La photographie animée

The De Bedts Kinetograph (1896), from La photographie animée

The latest publication to enter the Bioscope Library of early film texts freely available online is Eugène Trutat’s La photographie animée. Trutat was the director of the museum of natural history at Toulouse, a naturalist, mountaineer and photographer. He wrote a number of books on photography and discovery, and in 1899 he produced one of the first books to document the new technology of cinematography, in La photographie animée.

It is a book known to the specialist but not as widely cited as say its British counterpart, Henry V. Hopwood’s Living Pictures which was published the same year (and can be found in the Bioscope Library and on the Internet Archive, in its 1915 edition). That may simply be on account of its comparative rarity, and because it is in French. The Internet Archive has triumphantly overcome the rarity hurdle; whether the language remains a challenge is down to the individual. In any case one of the book’s particular riches is its copious illustrations of film technologies, which need no translation.
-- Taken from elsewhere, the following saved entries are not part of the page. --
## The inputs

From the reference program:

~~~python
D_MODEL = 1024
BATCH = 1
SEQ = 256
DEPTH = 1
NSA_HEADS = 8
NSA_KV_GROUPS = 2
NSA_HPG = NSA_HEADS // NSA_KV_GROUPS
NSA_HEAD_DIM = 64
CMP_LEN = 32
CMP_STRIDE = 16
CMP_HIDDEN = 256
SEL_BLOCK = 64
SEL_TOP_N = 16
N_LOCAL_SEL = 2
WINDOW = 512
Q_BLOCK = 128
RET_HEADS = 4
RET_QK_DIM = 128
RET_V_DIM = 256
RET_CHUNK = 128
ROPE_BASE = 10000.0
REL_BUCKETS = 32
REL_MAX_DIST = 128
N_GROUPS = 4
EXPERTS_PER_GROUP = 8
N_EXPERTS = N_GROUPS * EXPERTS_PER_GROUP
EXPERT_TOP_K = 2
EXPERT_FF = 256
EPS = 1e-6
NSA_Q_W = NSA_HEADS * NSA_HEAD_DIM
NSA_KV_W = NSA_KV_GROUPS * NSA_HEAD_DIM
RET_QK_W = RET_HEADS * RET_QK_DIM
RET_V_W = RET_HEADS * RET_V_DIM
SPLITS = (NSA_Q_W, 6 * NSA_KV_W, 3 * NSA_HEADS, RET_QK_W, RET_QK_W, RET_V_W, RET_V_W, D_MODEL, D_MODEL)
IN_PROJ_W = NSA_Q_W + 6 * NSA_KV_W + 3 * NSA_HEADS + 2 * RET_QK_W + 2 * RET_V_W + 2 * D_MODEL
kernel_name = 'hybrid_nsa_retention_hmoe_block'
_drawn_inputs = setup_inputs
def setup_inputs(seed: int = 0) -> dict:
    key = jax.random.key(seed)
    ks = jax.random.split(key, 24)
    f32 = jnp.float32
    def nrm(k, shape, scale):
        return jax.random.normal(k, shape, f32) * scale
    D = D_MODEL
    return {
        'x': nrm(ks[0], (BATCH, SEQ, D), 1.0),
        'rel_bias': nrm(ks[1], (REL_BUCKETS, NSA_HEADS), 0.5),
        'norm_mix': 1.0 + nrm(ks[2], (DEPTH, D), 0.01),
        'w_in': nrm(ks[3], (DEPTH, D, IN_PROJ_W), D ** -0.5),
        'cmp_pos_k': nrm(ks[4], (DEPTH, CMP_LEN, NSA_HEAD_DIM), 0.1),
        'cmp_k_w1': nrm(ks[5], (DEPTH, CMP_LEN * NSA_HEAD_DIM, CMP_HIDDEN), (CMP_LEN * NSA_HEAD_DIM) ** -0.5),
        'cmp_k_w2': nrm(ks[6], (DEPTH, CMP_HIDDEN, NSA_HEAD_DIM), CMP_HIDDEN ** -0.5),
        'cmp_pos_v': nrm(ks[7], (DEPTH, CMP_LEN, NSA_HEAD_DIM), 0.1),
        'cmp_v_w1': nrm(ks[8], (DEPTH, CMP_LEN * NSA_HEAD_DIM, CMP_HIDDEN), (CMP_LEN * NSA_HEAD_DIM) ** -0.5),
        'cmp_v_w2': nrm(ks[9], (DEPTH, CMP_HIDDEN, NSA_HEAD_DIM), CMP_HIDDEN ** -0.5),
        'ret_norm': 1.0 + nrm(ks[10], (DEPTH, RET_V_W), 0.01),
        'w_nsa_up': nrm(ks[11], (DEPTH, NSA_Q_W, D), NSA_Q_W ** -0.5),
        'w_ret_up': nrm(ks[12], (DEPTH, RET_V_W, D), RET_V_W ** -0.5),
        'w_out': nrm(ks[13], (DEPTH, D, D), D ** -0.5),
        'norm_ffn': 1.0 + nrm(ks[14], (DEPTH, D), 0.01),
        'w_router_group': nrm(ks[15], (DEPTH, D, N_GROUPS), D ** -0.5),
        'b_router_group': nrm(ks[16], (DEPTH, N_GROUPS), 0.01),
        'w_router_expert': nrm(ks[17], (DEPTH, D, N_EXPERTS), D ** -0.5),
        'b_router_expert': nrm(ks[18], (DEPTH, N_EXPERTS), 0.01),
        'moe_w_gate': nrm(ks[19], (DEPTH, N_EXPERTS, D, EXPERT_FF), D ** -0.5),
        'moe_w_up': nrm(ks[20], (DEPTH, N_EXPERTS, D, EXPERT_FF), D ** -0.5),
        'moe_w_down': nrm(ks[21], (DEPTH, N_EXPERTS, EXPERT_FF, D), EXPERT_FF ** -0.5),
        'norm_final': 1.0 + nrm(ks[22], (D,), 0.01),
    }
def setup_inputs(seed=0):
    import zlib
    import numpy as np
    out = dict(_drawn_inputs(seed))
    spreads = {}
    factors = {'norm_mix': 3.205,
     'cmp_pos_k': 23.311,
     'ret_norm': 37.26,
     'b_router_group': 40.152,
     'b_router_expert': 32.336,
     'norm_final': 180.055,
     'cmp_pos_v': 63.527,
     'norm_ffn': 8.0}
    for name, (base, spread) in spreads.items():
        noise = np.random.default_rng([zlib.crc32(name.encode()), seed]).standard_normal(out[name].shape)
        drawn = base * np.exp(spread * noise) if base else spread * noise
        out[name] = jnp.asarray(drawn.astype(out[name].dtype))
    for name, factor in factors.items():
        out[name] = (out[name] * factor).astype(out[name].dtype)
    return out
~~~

A film winder, from La photographie animée

The main part of the book is a survey of moving image technologies up to 1899, with a particular emphasis on French machines. There is the usual opening thesis on the principles of animated photography and its antecedents found in the ‘pre-cinema’ work of Muybridge, Marey, Londe, Janssen and others. Trutat had a particular interest in multiple-lens cameras, and includes his own invention among those discussed. He then describes the principles and the mechanics of the film devices of Thomas Edison, Georges Demeny, Georges de Bedts, the Lumière brothers and Henri Joly, along with many minor names and technologies now mostly forgotten. For those who have a grasp of such things, Trutat is much given to marking his many illustrations with letters to point out particular mechanical points. It is very much a technician’s book.

He concludes with some practical advice on the production and presentation of films, finishing with a handy list of French patents. So, not a book for everyone, but an invaluable text for the specialist and a fine resource for the iconography of late nineteenth-century motion pictures for the rest of us.